WORK INSTRUCTIONS: From the entries that follow, pick out all lines holding "CHUNKS".

Stored data entries:
#####

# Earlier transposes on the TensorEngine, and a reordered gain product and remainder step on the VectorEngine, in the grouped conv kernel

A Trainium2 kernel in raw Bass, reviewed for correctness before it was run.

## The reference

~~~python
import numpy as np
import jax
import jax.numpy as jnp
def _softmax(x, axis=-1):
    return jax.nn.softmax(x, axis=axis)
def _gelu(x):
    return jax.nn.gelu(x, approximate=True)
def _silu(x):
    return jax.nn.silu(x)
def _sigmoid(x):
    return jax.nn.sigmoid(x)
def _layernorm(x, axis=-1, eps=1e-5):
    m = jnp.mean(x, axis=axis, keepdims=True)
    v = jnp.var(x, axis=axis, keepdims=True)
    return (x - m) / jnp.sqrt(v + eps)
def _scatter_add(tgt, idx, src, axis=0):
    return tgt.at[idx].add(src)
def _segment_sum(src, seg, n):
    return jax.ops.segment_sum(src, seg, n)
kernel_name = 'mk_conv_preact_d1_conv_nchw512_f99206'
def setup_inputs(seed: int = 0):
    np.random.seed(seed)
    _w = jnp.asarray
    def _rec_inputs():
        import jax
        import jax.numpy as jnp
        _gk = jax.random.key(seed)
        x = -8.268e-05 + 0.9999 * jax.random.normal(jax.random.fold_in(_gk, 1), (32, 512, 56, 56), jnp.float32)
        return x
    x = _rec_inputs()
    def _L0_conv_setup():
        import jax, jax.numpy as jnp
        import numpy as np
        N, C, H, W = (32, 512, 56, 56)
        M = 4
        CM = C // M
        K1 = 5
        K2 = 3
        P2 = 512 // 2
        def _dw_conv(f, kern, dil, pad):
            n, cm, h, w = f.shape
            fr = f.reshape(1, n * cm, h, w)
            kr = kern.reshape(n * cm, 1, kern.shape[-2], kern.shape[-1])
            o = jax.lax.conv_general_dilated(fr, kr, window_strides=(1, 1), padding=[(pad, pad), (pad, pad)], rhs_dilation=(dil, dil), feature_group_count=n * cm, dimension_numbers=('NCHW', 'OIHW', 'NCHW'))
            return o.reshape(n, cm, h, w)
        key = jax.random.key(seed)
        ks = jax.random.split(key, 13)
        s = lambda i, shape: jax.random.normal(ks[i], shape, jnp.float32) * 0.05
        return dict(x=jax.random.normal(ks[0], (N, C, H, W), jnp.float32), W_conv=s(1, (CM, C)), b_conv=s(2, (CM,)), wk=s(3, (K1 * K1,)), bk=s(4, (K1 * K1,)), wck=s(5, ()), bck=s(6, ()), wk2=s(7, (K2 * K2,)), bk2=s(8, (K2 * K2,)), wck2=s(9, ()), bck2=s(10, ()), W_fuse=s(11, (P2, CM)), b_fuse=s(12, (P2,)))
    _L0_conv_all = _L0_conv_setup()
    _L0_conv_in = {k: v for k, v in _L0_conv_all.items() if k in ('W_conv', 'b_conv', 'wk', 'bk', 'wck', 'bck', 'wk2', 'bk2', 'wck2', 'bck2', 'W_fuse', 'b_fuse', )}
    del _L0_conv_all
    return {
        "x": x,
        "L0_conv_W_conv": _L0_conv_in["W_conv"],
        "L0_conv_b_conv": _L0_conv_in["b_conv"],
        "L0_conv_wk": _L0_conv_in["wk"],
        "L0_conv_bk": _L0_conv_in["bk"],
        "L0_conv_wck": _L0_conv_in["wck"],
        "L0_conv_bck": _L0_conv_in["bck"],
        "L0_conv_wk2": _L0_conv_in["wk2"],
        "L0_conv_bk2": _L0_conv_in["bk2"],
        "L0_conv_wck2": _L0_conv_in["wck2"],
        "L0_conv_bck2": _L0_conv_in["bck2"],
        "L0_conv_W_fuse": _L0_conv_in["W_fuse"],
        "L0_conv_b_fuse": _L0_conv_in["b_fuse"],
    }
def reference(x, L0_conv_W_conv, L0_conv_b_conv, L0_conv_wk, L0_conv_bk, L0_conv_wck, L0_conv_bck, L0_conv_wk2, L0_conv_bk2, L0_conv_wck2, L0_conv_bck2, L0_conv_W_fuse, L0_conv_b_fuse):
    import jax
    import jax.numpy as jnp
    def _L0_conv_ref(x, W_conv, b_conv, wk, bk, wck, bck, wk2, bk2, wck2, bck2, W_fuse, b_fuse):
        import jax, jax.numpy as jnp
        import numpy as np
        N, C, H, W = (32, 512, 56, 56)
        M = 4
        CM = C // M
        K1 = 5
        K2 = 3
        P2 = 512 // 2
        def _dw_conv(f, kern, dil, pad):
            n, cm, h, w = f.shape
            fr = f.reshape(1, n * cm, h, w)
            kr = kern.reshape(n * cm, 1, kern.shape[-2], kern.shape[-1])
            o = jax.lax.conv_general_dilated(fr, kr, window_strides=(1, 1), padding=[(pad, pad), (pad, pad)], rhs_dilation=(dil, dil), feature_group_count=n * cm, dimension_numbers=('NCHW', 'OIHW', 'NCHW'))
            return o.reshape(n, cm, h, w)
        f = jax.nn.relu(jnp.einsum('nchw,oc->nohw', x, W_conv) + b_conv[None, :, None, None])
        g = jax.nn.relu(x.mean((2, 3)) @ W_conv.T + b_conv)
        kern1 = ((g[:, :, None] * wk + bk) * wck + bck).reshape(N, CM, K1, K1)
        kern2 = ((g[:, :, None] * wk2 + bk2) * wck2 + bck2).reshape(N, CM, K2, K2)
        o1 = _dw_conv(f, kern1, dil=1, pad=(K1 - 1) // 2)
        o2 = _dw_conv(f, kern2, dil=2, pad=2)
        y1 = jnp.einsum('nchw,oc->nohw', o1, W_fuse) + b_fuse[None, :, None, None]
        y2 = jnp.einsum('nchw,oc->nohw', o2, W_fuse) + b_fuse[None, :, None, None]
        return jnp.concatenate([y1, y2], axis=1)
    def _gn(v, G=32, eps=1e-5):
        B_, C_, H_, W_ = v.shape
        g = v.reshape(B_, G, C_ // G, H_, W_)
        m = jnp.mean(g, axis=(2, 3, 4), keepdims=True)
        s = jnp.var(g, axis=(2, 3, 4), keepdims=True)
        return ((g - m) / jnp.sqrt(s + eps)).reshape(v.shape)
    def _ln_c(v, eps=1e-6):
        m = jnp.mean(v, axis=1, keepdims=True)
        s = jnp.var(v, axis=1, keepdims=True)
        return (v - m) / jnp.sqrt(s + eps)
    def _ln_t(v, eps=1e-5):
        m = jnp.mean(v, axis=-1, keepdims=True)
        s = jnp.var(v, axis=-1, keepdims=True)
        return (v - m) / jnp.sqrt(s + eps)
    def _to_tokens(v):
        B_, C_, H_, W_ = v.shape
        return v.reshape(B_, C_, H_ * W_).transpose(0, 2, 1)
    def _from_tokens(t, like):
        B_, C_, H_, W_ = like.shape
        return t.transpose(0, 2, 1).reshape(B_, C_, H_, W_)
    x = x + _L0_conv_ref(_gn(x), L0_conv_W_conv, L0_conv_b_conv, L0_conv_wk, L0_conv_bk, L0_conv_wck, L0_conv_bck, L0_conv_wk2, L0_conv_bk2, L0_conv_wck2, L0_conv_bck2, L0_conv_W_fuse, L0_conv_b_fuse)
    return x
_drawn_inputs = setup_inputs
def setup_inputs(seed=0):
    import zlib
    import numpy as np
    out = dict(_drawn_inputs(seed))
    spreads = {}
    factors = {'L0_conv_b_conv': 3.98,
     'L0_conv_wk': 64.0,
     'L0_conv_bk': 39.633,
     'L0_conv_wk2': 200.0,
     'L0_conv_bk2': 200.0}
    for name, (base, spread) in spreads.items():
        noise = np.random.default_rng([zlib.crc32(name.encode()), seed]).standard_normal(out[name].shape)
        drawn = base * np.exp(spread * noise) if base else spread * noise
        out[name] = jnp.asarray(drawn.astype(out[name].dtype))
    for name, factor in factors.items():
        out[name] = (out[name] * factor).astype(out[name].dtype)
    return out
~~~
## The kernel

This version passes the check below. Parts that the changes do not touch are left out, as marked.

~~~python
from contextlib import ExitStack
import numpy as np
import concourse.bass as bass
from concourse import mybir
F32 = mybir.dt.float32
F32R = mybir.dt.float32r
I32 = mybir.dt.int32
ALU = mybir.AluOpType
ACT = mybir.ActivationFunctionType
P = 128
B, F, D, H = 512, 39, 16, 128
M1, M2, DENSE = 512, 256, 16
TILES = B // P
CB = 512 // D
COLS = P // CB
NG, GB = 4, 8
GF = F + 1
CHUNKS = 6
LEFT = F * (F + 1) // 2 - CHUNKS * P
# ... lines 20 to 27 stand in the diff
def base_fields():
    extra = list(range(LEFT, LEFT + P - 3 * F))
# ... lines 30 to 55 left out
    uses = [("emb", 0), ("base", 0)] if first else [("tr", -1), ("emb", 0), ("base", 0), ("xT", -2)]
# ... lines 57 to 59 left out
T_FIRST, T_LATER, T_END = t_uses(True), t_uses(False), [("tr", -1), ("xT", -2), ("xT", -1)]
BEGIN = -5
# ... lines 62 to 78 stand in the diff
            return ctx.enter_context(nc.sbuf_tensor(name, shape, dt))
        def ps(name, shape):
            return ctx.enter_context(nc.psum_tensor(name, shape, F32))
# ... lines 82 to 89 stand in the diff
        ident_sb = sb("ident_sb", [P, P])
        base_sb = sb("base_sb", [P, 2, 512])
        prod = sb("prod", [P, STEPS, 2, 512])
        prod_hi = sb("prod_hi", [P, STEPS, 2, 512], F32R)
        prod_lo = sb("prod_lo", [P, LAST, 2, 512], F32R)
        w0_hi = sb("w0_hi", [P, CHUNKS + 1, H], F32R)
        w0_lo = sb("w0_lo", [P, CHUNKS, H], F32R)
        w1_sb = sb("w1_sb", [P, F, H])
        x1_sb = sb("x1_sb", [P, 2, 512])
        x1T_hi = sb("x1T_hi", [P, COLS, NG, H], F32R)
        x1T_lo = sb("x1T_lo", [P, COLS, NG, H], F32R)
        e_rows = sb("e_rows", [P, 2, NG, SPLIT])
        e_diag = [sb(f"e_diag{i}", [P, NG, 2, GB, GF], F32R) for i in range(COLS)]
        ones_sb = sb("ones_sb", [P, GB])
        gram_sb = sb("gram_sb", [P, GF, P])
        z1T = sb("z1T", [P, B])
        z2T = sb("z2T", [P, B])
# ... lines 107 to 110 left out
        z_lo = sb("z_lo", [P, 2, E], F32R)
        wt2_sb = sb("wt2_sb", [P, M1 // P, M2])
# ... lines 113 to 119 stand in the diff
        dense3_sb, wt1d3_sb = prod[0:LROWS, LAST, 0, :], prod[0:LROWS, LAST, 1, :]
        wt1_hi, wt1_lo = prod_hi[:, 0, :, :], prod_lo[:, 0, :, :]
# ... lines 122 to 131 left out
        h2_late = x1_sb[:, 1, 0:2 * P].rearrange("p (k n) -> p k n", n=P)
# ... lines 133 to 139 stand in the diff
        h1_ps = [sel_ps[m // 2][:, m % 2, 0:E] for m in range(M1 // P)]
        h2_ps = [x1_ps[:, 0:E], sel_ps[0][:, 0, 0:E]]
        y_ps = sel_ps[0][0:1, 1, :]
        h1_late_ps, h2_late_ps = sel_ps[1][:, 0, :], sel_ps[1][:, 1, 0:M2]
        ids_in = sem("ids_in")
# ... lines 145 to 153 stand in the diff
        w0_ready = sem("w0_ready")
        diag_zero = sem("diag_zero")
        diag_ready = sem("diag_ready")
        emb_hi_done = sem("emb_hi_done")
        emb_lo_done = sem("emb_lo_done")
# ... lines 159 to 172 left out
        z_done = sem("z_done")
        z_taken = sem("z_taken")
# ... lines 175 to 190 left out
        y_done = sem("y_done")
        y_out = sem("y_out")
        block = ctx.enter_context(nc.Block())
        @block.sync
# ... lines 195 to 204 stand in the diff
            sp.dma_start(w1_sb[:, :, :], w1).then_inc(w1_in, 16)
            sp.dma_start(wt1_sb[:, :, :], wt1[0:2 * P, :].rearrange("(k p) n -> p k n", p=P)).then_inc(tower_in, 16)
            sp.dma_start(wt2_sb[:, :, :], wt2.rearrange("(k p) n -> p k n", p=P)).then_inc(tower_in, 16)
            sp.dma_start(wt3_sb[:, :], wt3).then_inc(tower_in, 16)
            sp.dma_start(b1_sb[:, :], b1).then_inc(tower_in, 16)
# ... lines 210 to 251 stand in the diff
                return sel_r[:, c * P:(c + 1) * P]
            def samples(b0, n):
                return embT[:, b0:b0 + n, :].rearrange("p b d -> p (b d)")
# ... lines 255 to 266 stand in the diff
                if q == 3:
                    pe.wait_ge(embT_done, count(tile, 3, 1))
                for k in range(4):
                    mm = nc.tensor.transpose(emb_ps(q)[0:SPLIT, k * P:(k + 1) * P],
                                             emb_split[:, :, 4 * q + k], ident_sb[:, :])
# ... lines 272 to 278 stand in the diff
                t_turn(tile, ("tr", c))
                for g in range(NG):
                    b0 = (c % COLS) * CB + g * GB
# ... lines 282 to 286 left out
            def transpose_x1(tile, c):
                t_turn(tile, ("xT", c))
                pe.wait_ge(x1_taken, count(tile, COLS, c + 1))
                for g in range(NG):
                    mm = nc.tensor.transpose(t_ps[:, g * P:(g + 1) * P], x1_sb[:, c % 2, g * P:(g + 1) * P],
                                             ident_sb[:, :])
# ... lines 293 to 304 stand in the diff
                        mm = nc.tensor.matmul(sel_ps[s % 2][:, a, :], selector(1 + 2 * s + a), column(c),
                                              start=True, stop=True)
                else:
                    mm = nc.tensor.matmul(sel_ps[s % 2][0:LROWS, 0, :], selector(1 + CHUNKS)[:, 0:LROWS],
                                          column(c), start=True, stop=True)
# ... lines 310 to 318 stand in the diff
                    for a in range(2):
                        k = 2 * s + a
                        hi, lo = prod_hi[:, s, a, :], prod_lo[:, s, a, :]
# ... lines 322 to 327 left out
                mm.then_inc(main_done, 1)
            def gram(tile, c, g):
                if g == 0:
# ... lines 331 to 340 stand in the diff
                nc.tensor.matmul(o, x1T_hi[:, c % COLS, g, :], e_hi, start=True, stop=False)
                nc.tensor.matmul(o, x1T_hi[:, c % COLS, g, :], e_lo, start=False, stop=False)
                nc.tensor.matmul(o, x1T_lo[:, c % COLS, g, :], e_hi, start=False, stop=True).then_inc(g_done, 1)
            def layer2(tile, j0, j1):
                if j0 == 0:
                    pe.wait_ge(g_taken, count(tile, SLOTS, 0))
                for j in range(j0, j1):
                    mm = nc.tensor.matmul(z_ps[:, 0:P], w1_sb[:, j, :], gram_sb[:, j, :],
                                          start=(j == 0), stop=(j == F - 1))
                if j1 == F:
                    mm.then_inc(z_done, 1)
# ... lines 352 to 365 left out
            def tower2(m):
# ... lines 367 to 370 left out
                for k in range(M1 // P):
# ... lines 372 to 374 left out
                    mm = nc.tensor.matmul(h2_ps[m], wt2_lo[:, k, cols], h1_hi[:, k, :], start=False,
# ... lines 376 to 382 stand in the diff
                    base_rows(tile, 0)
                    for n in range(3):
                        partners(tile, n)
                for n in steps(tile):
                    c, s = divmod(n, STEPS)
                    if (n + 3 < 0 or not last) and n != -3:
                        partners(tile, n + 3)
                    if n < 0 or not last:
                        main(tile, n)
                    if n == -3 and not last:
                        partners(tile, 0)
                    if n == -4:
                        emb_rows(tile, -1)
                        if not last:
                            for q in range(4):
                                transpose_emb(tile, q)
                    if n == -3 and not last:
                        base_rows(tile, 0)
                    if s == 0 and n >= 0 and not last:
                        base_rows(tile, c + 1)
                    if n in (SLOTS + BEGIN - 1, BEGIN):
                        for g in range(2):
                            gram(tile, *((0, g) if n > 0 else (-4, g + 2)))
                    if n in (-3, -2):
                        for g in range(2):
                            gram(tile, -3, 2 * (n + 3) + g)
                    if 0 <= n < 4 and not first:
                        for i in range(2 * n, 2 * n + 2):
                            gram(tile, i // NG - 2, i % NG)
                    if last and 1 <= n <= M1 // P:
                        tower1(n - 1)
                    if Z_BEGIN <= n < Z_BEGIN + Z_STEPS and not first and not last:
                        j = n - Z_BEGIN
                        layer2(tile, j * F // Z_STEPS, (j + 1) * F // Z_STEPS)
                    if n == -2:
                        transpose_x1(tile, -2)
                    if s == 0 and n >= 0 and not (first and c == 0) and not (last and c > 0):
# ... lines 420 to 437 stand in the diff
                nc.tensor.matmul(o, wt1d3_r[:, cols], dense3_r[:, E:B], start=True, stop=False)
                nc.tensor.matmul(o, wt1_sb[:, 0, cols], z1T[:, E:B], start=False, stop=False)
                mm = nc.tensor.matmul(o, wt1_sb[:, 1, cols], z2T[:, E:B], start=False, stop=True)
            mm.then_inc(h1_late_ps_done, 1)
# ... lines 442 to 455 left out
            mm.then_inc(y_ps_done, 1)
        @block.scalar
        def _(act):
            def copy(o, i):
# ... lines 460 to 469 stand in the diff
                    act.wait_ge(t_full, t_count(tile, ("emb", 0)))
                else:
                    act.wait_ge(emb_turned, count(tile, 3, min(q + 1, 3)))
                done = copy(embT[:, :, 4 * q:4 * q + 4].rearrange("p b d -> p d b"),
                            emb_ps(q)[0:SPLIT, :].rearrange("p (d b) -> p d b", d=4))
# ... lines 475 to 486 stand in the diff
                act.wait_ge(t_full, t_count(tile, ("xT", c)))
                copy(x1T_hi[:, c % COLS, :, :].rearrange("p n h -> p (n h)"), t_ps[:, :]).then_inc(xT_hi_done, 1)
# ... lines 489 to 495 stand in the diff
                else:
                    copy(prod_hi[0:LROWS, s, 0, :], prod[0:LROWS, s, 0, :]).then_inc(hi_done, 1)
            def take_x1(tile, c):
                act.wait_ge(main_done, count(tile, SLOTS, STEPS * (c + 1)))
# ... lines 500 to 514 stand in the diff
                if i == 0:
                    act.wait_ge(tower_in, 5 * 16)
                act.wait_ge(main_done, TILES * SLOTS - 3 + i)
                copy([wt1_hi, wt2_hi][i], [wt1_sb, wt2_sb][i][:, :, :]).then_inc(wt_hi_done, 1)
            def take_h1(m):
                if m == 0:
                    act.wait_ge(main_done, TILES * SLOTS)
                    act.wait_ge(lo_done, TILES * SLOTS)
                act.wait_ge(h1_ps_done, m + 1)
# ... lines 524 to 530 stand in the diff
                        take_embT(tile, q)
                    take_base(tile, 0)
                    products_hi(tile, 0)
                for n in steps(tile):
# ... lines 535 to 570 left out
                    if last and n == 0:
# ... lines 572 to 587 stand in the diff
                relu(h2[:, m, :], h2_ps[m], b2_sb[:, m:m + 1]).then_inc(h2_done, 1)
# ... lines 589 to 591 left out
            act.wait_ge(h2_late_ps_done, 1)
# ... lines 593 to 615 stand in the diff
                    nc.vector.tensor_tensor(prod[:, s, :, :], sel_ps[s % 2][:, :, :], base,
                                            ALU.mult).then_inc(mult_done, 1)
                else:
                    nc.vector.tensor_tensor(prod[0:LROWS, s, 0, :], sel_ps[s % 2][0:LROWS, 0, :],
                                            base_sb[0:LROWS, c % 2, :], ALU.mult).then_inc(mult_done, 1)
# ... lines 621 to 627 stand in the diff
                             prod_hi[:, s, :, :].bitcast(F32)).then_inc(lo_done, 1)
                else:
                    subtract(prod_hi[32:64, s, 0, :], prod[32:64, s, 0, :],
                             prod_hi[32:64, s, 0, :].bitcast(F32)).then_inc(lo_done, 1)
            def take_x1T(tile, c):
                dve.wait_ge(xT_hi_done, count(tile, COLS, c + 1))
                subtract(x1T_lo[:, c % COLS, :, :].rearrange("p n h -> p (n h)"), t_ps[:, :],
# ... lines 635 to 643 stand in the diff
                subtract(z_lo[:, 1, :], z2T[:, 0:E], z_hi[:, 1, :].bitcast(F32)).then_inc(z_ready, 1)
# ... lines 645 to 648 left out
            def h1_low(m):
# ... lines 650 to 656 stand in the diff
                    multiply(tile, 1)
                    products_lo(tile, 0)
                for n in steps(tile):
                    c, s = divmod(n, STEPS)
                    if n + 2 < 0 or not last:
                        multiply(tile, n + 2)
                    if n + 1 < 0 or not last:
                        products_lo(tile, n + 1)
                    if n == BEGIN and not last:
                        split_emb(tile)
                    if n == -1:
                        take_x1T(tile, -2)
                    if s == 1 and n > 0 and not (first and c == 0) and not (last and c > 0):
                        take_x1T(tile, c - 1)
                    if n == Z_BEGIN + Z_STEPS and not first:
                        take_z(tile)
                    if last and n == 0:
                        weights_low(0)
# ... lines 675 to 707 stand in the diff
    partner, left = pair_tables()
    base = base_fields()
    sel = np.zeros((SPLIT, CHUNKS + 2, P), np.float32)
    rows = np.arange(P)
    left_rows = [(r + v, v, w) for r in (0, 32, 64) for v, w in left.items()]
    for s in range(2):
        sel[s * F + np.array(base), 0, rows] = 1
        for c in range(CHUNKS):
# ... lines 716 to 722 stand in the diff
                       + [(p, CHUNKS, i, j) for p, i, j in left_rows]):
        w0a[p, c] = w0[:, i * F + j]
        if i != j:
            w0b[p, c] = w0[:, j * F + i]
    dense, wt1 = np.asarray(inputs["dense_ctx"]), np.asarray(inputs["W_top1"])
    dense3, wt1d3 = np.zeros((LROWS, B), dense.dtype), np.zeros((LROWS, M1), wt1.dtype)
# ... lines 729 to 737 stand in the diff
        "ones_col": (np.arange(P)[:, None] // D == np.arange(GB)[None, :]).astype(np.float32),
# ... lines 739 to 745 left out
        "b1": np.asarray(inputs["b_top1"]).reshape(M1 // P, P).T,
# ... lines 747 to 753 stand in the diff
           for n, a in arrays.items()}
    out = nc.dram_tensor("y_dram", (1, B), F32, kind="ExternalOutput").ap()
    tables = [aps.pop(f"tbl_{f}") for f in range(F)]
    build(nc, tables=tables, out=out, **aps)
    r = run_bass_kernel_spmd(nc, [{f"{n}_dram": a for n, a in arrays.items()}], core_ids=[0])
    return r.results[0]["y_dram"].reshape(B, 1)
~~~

#####

TASK OUTPUT:
CHUNKS = 6
LEFT = F * (F + 1) // 2 - CHUNKS * P
        w0_hi = sb("w0_hi", [P, CHUNKS + 1, H], F32R)
        w0_lo = sb("w0_lo", [P, CHUNKS, H], F32R)
                    mm = nc.tensor.matmul(sel_ps[s % 2][0:LROWS, 0, :], selector(1 + CHUNKS)[:, 0:LROWS],
    sel = np.zeros((SPLIT, CHUNKS + 2, P), np.float32)
        for c in range(CHUNKS):
                       + [(p, CHUNKS, i, j) for p, i, j in left_rows]):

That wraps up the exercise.